Myth 3: An intelligence is the same thing as a “learning style,” a “cognitive style,” or a “working style.”

Reality 3: The concept of style designates a general approach that an individual can apply equally to every conceivable content. In contrast, an intelligence is a capacity, with its component processes, that is geared to a specific content in the world (such as musical sounds or spatial patterns).

Myth 4: MI theory is not empirical. (A variant of Myth 4 alleges that MI theory is empirical but has been disapproved.)

Reality 4: MI theory is based wholly on empirical evidence and can be revised on the basis of new empirical findings.

Myth 5: MI theory is incompatible with g (general intelligence), with hereditarian accounts, or with environmental accounts of the nature and causes of intelligence.

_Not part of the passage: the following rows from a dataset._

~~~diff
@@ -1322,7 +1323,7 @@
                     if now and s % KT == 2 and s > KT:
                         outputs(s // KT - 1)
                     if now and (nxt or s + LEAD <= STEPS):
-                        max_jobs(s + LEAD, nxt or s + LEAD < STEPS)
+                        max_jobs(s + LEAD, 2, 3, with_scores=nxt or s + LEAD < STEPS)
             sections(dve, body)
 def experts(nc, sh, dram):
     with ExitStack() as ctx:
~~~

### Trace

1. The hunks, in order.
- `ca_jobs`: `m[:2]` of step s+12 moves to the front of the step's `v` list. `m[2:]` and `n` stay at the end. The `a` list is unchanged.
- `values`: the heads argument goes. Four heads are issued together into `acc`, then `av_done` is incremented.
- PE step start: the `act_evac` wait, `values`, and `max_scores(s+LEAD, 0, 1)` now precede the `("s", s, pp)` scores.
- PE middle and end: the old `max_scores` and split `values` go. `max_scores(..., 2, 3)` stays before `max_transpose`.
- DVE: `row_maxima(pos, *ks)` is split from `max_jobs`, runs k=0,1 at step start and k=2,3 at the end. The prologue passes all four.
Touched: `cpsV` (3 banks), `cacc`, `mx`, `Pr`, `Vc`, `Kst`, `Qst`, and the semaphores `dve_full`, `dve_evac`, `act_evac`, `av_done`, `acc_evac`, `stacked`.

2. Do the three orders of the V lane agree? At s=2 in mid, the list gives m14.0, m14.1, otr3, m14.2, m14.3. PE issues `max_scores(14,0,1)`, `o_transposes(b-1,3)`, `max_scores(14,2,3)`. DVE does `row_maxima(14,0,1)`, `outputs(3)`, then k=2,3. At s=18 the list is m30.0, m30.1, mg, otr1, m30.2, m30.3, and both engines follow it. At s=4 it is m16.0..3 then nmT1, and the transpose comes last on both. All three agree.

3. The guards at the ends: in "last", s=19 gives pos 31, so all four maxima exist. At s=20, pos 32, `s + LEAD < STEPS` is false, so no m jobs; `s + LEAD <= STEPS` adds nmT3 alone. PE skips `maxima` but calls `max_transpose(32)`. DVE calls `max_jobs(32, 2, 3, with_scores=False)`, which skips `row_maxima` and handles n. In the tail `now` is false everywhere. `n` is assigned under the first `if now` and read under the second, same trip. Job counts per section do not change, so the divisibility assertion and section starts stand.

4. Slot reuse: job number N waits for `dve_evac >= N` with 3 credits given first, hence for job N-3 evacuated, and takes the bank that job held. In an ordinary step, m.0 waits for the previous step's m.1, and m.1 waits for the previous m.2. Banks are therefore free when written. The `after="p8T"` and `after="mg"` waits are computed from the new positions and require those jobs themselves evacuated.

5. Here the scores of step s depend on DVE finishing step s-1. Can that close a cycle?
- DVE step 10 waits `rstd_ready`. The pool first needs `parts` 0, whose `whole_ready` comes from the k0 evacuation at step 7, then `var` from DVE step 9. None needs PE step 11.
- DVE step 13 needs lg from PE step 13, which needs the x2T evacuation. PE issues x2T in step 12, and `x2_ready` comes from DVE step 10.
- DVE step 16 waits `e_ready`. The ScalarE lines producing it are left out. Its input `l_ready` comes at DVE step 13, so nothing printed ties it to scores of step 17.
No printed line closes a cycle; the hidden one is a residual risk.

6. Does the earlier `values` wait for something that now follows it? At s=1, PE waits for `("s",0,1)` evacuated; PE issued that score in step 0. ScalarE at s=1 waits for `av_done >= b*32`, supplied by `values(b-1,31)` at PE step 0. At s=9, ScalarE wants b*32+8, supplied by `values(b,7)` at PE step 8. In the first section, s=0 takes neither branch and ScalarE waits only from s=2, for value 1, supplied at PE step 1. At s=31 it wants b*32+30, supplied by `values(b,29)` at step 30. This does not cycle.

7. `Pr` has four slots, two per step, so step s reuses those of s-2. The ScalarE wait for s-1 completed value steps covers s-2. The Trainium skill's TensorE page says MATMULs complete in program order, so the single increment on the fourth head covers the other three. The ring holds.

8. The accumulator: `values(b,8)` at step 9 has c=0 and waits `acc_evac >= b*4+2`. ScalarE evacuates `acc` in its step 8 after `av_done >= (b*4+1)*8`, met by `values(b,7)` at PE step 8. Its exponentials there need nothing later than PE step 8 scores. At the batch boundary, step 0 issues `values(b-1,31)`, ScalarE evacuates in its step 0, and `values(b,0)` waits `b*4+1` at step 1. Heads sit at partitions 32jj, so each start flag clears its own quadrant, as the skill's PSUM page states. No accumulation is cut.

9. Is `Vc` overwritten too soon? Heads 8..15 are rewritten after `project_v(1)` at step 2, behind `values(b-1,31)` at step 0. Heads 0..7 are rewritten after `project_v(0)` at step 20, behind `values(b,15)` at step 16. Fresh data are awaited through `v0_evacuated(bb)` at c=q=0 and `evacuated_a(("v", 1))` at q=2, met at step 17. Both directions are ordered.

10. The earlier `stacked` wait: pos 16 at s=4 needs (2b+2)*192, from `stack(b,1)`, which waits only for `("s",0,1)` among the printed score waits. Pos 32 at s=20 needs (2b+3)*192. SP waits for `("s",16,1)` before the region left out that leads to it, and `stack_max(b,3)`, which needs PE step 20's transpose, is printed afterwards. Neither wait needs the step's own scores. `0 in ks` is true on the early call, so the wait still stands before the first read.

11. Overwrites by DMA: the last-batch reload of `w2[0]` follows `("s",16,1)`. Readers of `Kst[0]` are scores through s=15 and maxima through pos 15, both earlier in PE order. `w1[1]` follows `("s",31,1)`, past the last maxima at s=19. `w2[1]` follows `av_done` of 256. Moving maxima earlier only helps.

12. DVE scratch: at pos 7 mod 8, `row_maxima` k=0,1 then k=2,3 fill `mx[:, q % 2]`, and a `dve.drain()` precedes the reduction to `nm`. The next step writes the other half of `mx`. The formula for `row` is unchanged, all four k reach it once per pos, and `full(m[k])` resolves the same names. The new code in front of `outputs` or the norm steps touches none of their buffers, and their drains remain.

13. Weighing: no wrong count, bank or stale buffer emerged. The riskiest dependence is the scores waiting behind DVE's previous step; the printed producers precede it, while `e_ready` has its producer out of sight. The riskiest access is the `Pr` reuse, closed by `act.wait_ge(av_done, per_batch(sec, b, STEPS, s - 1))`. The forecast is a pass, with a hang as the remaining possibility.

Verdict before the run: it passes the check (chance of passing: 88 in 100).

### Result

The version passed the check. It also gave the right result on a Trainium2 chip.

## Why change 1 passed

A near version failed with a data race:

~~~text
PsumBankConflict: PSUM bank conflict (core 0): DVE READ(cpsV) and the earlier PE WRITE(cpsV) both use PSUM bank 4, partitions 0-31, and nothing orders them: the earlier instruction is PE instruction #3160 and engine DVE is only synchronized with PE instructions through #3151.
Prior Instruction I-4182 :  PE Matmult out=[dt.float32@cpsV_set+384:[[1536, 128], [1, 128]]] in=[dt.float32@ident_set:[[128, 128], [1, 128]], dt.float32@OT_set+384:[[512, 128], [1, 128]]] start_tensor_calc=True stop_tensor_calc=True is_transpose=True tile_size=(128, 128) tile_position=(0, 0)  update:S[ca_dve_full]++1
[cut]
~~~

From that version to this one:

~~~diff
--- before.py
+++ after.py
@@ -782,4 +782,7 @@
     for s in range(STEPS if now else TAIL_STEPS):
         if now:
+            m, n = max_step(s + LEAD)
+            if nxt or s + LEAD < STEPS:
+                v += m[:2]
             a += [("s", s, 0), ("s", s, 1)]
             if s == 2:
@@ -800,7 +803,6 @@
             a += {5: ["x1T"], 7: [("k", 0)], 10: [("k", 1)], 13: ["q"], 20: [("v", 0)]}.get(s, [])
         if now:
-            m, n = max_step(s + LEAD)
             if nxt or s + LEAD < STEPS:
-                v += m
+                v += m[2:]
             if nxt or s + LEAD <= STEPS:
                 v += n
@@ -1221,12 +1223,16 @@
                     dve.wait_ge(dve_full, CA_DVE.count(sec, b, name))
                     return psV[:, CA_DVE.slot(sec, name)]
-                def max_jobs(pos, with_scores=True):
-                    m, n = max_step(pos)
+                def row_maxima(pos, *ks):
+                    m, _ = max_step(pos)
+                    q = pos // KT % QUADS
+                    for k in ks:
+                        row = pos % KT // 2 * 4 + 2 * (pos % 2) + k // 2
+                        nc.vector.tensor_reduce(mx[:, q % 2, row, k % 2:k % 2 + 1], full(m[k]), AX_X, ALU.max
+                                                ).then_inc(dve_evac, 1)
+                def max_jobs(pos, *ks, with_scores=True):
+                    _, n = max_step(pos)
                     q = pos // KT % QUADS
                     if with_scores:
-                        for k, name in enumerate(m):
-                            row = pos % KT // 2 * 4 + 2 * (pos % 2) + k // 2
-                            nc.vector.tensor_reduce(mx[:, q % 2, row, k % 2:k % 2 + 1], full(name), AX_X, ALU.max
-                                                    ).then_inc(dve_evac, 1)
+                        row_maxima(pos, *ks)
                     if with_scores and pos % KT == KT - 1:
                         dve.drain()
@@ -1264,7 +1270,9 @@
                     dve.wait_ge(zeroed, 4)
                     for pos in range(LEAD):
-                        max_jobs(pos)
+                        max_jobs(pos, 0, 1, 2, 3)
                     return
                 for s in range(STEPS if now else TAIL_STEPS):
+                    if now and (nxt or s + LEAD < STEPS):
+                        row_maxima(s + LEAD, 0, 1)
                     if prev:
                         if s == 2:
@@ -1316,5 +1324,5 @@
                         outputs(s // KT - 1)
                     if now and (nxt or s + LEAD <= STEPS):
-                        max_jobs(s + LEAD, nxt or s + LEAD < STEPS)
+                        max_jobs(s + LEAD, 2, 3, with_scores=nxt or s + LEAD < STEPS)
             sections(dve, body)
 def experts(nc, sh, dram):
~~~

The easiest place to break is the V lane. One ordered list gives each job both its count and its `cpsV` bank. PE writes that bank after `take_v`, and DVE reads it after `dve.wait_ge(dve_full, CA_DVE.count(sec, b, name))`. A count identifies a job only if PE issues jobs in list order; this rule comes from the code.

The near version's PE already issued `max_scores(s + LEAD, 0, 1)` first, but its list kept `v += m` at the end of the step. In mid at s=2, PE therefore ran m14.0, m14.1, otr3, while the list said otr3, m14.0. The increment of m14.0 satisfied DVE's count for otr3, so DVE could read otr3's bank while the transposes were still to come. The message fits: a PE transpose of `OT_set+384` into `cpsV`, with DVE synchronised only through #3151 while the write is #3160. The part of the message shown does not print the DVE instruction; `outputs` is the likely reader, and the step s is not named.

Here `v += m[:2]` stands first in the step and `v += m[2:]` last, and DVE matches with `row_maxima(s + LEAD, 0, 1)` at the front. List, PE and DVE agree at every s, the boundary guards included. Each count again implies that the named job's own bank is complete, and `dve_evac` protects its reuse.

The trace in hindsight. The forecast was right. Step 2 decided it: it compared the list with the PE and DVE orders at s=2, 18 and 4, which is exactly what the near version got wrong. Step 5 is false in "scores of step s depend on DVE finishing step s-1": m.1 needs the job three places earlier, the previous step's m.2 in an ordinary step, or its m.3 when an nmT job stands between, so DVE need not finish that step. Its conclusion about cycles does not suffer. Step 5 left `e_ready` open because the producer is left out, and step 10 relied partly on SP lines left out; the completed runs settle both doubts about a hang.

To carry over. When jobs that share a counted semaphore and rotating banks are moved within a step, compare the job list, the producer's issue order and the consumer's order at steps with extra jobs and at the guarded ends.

Reality 5: MI theory questions not the existence but the province and explanatory power of g. By the same token, MI theory is neutral on the question of heritability of specific intelligences, instead underscoring the centrality of genetic/environmental interactions.

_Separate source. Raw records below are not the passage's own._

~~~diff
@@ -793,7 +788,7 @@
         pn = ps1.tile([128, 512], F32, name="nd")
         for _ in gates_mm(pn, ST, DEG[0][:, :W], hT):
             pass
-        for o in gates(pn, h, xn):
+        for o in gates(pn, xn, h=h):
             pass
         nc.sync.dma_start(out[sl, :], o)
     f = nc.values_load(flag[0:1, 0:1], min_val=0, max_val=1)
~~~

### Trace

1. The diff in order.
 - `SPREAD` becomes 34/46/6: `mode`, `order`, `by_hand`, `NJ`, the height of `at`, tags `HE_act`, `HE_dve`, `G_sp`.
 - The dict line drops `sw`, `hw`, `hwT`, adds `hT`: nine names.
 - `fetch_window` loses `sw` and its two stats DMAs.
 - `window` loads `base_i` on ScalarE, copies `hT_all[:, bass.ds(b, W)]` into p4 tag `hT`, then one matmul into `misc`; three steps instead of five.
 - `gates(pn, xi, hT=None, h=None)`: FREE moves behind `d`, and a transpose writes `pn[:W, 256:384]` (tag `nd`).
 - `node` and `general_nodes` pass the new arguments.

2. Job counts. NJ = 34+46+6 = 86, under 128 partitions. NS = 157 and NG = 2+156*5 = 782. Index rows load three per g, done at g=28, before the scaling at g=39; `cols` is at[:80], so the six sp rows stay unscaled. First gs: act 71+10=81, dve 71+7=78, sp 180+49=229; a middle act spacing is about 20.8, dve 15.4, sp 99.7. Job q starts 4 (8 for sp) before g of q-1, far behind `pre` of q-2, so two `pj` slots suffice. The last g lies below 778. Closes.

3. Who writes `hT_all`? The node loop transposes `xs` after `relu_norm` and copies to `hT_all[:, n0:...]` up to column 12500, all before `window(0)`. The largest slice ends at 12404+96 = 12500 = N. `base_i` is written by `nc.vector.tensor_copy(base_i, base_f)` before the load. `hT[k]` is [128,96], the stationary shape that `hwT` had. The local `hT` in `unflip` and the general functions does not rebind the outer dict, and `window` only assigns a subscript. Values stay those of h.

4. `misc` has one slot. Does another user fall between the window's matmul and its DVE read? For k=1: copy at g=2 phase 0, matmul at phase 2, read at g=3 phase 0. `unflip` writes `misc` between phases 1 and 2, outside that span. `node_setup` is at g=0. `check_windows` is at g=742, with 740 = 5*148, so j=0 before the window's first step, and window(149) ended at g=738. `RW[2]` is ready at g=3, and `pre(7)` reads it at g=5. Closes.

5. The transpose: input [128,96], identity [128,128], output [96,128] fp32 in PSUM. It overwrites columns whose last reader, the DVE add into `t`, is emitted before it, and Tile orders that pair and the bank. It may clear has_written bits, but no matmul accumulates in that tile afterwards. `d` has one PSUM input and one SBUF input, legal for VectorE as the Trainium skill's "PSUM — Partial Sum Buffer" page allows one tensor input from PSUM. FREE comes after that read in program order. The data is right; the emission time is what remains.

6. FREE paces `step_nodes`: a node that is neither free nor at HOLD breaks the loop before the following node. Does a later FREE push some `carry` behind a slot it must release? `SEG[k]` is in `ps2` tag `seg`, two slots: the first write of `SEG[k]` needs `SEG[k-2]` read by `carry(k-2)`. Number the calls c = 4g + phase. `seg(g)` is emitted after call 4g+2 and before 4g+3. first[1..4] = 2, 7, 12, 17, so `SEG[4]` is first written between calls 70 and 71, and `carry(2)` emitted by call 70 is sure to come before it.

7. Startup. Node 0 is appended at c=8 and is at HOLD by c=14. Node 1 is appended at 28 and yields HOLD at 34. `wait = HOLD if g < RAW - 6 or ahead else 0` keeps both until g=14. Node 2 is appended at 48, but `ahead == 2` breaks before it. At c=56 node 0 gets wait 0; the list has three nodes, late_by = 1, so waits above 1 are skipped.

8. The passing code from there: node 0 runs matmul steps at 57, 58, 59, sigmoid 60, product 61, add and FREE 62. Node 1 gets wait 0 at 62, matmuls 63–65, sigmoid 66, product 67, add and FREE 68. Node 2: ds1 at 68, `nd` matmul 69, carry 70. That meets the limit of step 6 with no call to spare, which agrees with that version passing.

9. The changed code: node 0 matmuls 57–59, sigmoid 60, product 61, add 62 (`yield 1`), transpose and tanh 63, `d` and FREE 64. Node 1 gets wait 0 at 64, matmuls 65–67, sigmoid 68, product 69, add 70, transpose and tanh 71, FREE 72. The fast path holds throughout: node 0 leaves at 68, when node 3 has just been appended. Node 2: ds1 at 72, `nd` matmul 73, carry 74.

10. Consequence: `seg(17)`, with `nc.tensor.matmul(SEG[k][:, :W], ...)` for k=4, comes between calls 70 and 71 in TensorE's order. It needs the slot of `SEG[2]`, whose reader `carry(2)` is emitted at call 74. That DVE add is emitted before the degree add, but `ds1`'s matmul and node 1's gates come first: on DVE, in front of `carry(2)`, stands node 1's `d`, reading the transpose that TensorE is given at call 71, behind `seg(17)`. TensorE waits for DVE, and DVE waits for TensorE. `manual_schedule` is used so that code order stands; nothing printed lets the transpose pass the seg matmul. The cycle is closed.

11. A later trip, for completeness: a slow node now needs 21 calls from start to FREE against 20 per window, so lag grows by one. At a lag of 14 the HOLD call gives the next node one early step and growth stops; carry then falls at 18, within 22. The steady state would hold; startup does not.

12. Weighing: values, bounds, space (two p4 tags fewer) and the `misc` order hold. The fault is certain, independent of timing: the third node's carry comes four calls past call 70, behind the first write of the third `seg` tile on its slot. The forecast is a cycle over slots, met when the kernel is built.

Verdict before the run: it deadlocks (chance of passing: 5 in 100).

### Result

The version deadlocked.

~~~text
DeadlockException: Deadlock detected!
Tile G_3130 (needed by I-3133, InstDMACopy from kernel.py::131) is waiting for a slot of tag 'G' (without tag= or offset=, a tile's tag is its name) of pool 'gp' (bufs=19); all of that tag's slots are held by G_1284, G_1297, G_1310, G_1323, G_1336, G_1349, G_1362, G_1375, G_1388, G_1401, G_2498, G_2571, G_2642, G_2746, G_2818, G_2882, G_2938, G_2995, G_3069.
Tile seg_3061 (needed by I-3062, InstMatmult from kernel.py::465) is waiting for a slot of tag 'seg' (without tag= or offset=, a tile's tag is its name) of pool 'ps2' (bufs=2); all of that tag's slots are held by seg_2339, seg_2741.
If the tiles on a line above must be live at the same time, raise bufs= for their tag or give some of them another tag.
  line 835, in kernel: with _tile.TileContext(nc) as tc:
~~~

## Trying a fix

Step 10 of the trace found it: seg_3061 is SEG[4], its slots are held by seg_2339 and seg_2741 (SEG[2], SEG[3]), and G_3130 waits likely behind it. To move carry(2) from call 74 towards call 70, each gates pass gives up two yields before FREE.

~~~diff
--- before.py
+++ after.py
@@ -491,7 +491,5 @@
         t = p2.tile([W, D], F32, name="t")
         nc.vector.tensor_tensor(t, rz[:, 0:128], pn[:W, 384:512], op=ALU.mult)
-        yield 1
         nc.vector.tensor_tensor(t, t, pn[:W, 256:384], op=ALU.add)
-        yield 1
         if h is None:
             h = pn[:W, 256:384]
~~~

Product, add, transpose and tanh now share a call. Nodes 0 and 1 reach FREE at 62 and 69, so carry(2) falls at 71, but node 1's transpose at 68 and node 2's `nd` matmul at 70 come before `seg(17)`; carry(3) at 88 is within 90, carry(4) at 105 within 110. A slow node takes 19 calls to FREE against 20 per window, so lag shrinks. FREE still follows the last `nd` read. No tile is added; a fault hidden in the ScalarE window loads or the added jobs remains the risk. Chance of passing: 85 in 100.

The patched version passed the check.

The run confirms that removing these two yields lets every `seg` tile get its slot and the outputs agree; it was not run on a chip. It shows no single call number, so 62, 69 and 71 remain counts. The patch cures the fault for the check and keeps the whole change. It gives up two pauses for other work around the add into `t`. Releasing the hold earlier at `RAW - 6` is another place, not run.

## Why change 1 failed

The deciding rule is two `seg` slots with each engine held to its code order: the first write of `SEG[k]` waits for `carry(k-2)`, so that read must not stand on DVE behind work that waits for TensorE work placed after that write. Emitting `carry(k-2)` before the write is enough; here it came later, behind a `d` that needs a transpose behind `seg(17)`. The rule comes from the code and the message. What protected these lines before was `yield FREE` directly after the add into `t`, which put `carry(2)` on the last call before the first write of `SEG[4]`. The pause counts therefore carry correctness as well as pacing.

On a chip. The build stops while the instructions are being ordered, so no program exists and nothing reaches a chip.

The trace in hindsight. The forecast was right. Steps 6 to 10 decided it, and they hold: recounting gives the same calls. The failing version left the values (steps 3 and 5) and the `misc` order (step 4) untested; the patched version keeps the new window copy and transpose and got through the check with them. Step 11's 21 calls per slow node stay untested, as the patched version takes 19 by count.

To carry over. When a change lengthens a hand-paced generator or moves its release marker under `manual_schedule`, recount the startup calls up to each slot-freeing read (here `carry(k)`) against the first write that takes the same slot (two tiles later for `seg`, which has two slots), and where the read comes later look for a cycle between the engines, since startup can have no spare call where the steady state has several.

Myth 6: MI theory so broadens the notion of intelligence that it includes all psychological constructs and thus vitiates the usefulness, as well as the usual connotation, of the terms.

Reality 6: This statement is simply wrong. I believe that it is the standard definition of intelligence that narrowly constricts our view, treating a certain form of scholastic performance as if it encompassed the range of human capacities and leading to disdain for those who happen not to be psychometrically bright. Moreover, I reject the distinction between talent and intelligence; in my view, what we call “intelligence” in the vernacular is simply a certain set of “talents” in the linguistic and/or logical-mathematical spheres.

Myth 7: There is an eighth (or ninth or tenth) intelligence.

Reality 7: Not in my writings so far. But I am working on it.

[Editor’s Note: Since this article, Dr. Gardner has written a new book entitled Intelligence Reframed in which he proposes additional intelligences from the original seven discussed in his original book, Frames of Mind, where he presented his research on the theory of multiple intelligences.]